- _INSTRUCTIONS TO FOLLOW_
Return the data that follows exactly. Include every line.

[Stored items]
_ _ _ _
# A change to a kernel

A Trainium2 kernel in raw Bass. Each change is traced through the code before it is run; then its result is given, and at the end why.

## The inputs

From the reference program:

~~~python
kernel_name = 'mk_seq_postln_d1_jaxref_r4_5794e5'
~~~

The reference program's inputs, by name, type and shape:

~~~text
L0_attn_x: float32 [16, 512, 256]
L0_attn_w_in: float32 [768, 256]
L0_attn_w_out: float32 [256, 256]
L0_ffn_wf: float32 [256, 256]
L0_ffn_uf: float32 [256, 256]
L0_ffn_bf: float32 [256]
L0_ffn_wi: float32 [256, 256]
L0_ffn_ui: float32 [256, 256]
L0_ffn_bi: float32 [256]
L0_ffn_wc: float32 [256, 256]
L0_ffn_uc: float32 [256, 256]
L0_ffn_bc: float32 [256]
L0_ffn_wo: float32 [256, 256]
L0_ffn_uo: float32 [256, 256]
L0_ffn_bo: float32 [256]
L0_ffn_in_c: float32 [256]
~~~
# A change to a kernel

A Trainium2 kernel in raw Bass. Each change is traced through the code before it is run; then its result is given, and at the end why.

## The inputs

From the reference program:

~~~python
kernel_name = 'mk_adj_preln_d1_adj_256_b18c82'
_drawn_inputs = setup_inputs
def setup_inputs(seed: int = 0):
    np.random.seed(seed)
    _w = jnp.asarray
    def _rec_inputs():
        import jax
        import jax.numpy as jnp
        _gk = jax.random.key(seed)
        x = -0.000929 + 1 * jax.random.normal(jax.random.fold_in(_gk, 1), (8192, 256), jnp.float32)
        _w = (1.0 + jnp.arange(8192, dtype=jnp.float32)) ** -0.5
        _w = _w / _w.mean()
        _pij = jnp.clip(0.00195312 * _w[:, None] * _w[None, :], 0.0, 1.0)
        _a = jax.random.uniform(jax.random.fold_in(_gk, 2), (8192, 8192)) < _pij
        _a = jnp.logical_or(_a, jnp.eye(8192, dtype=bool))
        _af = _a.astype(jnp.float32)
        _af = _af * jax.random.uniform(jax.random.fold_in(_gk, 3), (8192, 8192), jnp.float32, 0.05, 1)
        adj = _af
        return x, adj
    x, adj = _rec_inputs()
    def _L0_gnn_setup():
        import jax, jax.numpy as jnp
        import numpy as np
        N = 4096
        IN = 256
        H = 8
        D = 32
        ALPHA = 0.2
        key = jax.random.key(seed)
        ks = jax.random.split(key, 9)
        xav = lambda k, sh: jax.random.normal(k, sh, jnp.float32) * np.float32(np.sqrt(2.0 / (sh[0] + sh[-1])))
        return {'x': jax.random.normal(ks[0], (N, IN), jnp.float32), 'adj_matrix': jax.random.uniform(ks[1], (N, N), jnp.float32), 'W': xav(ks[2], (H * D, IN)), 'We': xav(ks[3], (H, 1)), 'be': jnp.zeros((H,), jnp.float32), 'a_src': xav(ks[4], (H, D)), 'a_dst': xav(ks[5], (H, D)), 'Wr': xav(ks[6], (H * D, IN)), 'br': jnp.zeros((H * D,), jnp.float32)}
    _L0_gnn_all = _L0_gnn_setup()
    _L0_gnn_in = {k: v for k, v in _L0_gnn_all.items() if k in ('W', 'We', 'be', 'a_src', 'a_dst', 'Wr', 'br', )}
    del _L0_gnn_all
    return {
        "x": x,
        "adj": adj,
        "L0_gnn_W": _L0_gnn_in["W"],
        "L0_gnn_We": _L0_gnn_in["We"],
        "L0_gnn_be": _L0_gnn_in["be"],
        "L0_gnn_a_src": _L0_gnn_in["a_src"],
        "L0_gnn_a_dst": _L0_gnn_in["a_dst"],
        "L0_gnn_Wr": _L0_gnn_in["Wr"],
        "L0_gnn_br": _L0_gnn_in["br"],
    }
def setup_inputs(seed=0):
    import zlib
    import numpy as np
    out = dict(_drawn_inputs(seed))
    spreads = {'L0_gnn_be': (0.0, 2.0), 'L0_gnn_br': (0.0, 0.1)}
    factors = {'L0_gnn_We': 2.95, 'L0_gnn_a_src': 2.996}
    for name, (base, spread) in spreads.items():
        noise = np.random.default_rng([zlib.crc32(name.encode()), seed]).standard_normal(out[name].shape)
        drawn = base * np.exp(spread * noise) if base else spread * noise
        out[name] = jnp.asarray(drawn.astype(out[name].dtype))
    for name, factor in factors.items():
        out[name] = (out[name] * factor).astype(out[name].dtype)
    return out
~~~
_ _ _ _
- _RESULT OF THE EXERCISE_
# A change to a kernel

A Trainium2 kernel in raw Bass. Each change is traced through the code before it is run; then its result is given, and at the end why.

## The inputs

From the reference program:

~~~python
kernel_name = 'mk_seq_postln_d1_jaxref_r4_5794e5'
~~~

The reference program's inputs, by name, type and shape:

~~~text
L0_attn_x: float32 [16, 512, 256]
L0_attn_w_in: float32 [768, 256]
L0_attn_w_out: float32 [256, 256]
L0_ffn_wf: float32 [256, 256]
L0_ffn_uf: float32 [256, 256]
L0_ffn_bf: float32 [256]
L0_ffn_wi: float32 [256, 256]
L0_ffn_ui: float32 [256, 256]
L0_ffn_bi: float32 [256]
L0_ffn_wc: float32 [256, 256]
L0_ffn_uc: float32 [256, 256]
L0_ffn_bc: float32 [256]
L0_ffn_wo: float32 [256, 256]
L0_ffn_uo: float32 [256, 256]
L0_ffn_bo: float32 [256]
L0_ffn_in_c: float32 [256]
~~~
# A change to a kernel

A Trainium2 kernel in raw Bass. Each change is traced through the code before it is run; then its result is given, and at the end why.

## The inputs

From the reference program:

~~~python
kernel_name = 'mk_adj_preln_d1_adj_256_b18c82'
_drawn_inputs = setup_inputs
def setup_inputs(seed: int = 0):
    np.random.seed(seed)
    _w = jnp.asarray
    def _rec_inputs():
        import jax
        import jax.numpy as jnp
        _gk = jax.random.key(seed)
        x = -0.000929 + 1 * jax.random.normal(jax.random.fold_in(_gk, 1), (8192, 256), jnp.float32)
        _w = (1.0 + jnp.arange(8192, dtype=jnp.float32)) ** -0.5
        _w = _w / _w.mean()
        _pij = jnp.clip(0.00195312 * _w[:, None] * _w[None, :], 0.0, 1.0)
        _a = jax.random.uniform(jax.random.fold_in(_gk, 2), (8192, 8192)) < _pij
        _a = jnp.logical_or(_a, jnp.eye(8192, dtype=bool))
        _af = _a.astype(jnp.float32)
        _af = _af * jax.random.uniform(jax.random.fold_in(_gk, 3), (8192, 8192), jnp.float32, 0.05, 1)
        adj = _af
        return x, adj
    x, adj = _rec_inputs()
    def _L0_gnn_setup():
        import jax, jax.numpy as jnp
        import numpy as np
        N = 4096
        IN = 256
        H = 8
        D = 32
        ALPHA = 0.2
        key = jax.random.key(seed)
        ks = jax.random.split(key, 9)
        xav = lambda k, sh: jax.random.normal(k, sh, jnp.float32) * np.float32(np.sqrt(2.0 / (sh[0] + sh[-1])))
        return {'x': jax.random.normal(ks[0], (N, IN), jnp.float32), 'adj_matrix': jax.random.uniform(ks[1], (N, N), jnp.float32), 'W': xav(ks[2], (H * D, IN)), 'We': xav(ks[3], (H, 1)), 'be': jnp.zeros((H,), jnp.float32), 'a_src': xav(ks[4], (H, D)), 'a_dst': xav(ks[5], (H, D)), 'Wr': xav(ks[6], (H * D, IN)), 'br': jnp.zeros((H * D,), jnp.float32)}
    _L0_gnn_all = _L0_gnn_setup()
    _L0_gnn_in = {k: v for k, v in _L0_gnn_all.items() if k in ('W', 'We', 'be', 'a_src', 'a_dst', 'Wr', 'br', )}
    del _L0_gnn_all
    return {
        "x": x,
        "adj": adj,
        "L0_gnn_W": _L0_gnn_in["W"],
        "L0_gnn_We": _L0_gnn_in["We"],
        "L0_gnn_be": _L0_gnn_in["be"],
        "L0_gnn_a_src": _L0_gnn_in["a_src"],
        "L0_gnn_a_dst": _L0_gnn_in["a_dst"],
        "L0_gnn_Wr": _L0_gnn_in["Wr"],
        "L0_gnn_br": _L0_gnn_in["br"],
    }
def setup_inputs(seed=0):
    import zlib
    import numpy as np
    out = dict(_drawn_inputs(seed))
    spreads = {'L0_gnn_be': (0.0, 2.0), 'L0_gnn_br': (0.0, 0.1)}
    factors = {'L0_gnn_We': 2.95, 'L0_gnn_a_src': 2.996}
    for name, (base, spread) in spreads.items():
        noise = np.random.default_rng([zlib.crc32(name.encode()), seed]).standard_normal(out[name].shape)
        drawn = base * np.exp(spread * noise) if base else spread * noise
        out[name] = jnp.asarray(drawn.astype(out[name].dtype))
    for name, factor in factors.items():
        out[name] = (out[name] * factor).astype(out[name].dtype)
    return out
~~~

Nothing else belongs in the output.